Trading for the sake of trading....

On surface, this market didn't do alot on either direction today.    When we look closely, it's actually pretty volatile given  where we are, which is essentially the beginning of the earning season.    Some stocks have given up some gains early on but that is just part of the game.    As traders, we have to respect the nature of this game and participate actively as oppose to just spectating as by stander.    The point we are referring to is that we have to actively take profit when things are going good.    For those that have already gotten into this habit, then it's definitely something to treasure for.    We'll take a look at some stocks....
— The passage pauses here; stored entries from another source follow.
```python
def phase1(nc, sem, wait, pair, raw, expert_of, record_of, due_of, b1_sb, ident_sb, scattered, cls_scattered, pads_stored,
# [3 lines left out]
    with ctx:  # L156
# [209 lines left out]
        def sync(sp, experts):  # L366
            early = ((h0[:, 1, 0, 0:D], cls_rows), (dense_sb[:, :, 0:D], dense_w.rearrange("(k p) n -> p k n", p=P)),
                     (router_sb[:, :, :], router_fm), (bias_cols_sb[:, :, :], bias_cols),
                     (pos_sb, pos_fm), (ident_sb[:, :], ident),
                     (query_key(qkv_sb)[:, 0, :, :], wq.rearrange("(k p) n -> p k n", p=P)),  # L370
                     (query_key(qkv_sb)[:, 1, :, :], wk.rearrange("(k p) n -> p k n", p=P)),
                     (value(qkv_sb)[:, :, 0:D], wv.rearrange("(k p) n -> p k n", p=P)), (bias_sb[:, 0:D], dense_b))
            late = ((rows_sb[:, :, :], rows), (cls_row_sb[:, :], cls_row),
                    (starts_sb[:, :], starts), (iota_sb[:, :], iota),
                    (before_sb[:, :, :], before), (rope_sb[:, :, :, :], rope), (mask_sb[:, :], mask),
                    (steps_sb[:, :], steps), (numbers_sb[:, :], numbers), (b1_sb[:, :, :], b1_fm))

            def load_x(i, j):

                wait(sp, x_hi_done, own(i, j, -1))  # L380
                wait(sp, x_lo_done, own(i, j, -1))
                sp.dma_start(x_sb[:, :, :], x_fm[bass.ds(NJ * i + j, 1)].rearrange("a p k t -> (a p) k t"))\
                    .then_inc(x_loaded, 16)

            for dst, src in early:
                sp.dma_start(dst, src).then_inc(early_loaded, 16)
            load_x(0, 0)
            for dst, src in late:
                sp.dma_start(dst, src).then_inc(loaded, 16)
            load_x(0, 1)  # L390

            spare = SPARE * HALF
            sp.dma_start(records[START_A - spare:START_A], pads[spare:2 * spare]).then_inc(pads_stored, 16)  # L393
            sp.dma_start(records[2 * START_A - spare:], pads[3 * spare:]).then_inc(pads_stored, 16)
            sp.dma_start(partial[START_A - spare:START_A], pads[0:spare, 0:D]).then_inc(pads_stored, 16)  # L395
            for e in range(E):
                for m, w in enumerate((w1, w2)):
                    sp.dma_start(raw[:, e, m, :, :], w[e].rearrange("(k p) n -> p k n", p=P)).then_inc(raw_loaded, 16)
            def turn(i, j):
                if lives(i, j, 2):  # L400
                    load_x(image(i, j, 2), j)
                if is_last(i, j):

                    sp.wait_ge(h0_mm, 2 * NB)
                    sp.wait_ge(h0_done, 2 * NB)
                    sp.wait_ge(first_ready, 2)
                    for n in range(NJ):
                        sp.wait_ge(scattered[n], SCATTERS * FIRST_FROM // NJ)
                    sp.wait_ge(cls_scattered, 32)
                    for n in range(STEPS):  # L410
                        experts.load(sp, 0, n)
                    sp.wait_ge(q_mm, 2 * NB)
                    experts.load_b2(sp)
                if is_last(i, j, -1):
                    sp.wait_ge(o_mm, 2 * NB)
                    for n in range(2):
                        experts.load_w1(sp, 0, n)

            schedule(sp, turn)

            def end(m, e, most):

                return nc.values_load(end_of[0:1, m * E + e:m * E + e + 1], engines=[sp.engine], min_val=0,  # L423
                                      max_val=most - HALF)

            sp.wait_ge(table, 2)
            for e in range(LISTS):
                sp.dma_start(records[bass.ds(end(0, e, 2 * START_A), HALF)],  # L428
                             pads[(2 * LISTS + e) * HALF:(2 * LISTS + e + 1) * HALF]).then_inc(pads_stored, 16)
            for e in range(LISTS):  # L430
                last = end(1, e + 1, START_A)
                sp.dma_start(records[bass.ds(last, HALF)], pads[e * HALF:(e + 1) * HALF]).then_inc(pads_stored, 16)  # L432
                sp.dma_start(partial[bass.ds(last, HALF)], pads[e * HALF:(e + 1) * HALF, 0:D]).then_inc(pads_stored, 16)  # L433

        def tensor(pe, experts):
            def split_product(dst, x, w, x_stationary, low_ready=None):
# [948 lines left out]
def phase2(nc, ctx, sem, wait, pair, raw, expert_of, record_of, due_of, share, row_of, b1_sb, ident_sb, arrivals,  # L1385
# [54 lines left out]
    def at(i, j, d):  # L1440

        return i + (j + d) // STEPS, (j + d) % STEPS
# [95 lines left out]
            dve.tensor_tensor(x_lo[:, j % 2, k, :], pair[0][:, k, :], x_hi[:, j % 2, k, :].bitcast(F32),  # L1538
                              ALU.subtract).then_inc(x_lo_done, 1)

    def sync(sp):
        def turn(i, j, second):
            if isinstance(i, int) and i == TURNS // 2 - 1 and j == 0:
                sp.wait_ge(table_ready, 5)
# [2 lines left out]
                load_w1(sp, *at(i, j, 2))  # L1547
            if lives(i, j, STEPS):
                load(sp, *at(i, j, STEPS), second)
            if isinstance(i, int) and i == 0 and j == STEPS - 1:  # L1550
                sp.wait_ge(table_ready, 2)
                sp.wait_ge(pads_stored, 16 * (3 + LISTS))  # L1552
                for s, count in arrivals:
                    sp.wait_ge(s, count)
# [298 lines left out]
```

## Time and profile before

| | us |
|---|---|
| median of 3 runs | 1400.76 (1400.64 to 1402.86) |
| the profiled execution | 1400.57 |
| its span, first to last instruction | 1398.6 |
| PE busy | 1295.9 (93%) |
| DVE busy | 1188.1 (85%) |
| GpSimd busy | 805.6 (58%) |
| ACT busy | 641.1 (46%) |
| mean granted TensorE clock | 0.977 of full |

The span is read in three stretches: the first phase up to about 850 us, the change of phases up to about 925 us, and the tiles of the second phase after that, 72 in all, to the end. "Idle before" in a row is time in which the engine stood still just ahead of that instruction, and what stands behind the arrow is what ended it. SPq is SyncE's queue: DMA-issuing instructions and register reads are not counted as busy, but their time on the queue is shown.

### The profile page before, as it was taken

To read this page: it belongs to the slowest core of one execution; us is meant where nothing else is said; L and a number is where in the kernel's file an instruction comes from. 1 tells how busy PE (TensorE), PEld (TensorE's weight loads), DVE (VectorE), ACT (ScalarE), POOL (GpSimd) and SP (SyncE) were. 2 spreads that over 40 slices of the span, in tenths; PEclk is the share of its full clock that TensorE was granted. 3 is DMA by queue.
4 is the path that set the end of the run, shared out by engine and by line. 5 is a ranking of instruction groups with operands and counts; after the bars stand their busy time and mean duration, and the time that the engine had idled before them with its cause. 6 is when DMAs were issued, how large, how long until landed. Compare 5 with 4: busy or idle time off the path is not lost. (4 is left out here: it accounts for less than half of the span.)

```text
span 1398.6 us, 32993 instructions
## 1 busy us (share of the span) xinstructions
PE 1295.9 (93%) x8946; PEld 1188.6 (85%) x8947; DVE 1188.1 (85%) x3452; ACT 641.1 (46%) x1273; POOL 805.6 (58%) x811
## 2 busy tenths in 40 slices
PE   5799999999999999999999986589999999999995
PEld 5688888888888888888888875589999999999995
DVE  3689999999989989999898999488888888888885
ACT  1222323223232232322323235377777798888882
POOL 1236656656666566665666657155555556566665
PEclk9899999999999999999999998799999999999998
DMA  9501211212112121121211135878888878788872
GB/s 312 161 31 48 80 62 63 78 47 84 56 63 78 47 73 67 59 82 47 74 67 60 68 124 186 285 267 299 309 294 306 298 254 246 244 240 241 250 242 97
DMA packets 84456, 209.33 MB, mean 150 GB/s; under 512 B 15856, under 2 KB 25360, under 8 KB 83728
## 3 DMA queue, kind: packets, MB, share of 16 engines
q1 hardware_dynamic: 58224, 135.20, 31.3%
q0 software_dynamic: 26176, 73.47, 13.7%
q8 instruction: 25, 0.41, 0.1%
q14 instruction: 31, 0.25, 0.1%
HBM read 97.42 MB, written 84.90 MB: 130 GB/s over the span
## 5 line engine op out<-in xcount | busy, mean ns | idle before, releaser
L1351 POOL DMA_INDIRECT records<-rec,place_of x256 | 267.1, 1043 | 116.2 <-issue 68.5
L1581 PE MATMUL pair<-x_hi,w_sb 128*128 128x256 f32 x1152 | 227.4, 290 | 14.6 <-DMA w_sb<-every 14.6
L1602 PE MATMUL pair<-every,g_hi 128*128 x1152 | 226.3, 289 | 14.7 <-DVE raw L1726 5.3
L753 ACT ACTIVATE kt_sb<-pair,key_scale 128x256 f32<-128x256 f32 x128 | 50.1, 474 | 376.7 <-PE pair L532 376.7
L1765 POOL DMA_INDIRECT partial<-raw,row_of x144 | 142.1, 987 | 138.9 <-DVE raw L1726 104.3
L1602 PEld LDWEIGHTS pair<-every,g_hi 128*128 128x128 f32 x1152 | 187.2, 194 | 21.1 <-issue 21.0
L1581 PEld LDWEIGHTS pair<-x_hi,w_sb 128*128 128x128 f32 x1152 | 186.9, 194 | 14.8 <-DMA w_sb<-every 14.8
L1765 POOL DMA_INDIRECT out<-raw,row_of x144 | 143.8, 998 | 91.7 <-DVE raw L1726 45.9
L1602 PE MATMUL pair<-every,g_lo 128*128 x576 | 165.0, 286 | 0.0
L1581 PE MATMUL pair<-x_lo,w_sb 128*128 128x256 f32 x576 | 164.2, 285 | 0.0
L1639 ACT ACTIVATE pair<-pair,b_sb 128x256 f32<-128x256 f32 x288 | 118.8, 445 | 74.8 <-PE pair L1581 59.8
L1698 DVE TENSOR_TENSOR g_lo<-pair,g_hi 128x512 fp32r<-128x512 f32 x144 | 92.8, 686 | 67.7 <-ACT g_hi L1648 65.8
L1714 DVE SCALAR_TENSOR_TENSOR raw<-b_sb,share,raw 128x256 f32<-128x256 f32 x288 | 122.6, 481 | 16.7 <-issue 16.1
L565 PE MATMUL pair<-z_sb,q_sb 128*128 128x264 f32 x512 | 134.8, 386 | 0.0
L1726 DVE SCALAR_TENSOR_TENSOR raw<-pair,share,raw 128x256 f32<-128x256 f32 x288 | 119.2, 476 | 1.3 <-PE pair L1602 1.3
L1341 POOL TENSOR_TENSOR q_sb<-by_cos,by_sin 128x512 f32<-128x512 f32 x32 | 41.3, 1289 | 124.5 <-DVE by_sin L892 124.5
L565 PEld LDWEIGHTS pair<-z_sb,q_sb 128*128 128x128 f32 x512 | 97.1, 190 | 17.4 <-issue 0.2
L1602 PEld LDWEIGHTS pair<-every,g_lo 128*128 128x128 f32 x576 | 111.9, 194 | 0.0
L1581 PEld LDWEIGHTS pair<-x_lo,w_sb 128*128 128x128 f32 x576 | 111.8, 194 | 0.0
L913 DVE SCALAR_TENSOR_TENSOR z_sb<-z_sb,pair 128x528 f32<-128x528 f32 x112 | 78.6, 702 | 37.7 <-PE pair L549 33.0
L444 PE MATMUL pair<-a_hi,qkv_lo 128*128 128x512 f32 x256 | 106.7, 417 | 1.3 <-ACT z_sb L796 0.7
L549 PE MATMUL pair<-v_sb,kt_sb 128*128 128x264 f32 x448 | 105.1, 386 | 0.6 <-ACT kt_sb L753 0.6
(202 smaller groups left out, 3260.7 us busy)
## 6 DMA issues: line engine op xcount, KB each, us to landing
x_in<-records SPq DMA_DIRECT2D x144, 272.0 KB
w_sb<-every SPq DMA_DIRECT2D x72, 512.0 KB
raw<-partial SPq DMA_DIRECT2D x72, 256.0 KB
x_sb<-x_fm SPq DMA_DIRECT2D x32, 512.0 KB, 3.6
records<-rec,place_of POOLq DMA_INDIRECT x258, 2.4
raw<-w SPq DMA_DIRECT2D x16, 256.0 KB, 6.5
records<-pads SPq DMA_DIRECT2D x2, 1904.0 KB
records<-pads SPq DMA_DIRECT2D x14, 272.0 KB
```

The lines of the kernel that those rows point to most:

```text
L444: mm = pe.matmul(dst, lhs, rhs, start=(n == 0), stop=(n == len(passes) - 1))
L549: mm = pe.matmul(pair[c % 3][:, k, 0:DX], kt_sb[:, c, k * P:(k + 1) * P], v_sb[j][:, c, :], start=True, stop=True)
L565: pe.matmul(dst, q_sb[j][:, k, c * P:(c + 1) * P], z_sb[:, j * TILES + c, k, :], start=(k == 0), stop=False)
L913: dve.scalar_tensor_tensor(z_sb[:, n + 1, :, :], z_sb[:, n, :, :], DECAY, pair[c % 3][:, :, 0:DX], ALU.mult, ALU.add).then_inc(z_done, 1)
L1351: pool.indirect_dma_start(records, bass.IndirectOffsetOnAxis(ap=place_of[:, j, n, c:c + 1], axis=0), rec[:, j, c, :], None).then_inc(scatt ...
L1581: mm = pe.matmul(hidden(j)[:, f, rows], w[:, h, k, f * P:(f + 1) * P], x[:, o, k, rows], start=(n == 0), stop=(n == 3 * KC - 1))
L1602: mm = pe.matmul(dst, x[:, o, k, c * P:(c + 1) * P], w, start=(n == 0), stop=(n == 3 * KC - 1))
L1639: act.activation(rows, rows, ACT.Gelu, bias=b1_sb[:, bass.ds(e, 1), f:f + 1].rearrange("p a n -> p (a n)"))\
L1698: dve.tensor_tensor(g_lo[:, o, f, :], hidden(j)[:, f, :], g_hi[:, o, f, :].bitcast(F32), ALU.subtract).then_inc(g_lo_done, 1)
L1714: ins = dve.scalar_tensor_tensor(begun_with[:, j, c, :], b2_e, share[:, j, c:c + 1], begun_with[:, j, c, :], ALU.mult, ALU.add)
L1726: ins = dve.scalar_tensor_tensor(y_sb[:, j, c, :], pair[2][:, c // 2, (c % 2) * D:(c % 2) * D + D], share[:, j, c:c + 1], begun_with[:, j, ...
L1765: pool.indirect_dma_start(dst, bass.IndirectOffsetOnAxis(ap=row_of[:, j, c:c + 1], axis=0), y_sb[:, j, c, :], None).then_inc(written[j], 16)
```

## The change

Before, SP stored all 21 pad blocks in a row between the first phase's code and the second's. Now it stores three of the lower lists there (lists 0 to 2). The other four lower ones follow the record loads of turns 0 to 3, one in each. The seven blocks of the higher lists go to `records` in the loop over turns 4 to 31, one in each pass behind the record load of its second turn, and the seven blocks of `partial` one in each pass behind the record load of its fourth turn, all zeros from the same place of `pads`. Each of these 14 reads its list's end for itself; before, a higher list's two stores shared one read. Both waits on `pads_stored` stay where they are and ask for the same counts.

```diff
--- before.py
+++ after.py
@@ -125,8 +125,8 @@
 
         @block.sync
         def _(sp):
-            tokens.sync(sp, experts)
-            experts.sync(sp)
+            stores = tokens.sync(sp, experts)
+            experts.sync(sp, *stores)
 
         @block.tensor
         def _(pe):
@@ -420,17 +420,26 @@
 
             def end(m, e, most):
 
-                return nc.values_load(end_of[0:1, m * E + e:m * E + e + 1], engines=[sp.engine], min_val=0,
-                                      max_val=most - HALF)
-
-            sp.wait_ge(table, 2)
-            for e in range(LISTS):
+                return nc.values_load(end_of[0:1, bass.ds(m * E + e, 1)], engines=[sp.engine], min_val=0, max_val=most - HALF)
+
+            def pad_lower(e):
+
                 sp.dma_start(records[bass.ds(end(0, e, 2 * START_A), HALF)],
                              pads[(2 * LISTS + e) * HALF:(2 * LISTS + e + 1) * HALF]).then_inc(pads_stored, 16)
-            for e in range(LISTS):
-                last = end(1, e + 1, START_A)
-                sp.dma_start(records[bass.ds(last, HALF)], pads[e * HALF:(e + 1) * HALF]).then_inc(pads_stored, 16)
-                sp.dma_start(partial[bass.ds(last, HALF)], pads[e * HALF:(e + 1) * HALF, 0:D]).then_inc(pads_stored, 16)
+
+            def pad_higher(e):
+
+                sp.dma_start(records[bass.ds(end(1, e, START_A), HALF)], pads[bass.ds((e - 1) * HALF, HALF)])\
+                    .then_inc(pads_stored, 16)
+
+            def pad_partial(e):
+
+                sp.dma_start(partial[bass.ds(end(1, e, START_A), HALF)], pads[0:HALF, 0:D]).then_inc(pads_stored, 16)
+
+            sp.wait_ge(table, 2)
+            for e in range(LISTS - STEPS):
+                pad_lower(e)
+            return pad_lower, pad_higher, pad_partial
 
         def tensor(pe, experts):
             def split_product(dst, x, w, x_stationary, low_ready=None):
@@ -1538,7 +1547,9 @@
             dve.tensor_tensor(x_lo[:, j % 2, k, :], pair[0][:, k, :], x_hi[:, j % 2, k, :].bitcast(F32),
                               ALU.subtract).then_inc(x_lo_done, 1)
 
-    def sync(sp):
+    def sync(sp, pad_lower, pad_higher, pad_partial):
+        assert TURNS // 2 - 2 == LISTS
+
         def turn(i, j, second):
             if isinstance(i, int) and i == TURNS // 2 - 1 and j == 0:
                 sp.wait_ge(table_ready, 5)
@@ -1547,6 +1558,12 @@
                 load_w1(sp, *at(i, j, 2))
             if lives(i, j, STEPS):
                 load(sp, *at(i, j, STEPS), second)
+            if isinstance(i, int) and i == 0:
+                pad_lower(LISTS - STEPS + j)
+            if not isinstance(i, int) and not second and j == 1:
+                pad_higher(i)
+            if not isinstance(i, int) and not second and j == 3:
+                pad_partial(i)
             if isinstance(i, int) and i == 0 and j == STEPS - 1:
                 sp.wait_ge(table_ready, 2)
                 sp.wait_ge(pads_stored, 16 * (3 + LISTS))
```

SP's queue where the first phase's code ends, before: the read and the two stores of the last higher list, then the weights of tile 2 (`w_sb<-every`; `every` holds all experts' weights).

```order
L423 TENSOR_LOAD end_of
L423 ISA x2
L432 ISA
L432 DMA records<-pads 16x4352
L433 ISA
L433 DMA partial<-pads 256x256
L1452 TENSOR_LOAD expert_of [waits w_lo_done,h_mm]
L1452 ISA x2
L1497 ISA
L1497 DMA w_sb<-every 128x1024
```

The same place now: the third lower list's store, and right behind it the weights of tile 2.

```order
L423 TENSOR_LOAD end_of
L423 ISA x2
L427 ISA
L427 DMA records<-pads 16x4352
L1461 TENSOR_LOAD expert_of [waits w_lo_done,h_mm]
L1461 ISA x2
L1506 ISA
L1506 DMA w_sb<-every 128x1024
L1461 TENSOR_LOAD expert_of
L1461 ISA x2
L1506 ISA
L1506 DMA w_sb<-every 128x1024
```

DRYS, this is definitely one of those stocks that have had a tremendous run in the last few days.    We thought it looked a little extended couple of days ago and today it confirmed our suspicion.    At this time, we are going to be shy away from it unless a dramatic move happens to the upside.

TSL, there was plenty of time in the early going to lock in some profit from its recent runup.   If you got a little greedy, well there goes the last few days worth of gains.    When treating the type of momentum stocks like TSL, it almost always pays to sell into strength and buy back on new highs.    Also, it's crucial to setup tight stops and this can save lots of pain for most traders.     This one touched 9 ema today and we'll see how it responds to it tomorrow and next couple of days.

LPHI, this is definitely one of the better, if not the best plays on our screen today.   Believe it or not, it tacked on almost 6 points since our b/o alert of $36 area.    Now, the worst thing you want to do with this kind of play is to set a price target.    In our opinion, it's just not realistic to set any kind of price target.    We go with the flow.    We'd sell some into the strength and if it comes back and goes higher, we'd chase it higher.    So how do you know when the runup will stop?    We'd get worried if it takes out previous day's opening price with a close.      Although this may not work every time as a reversal signal, you can always buy it back(higher) if you get shaken out.    Remember, we are traders so "get shaken out and selling too early" is just part of business.

ASYS, we like this one's setup even though you can say the other solar stocks are in bit of a funk today.    The low float is a definite plus when it comes to trading this stock.  The fact it's still a semi business after all  is also separating it from the other solar stocks.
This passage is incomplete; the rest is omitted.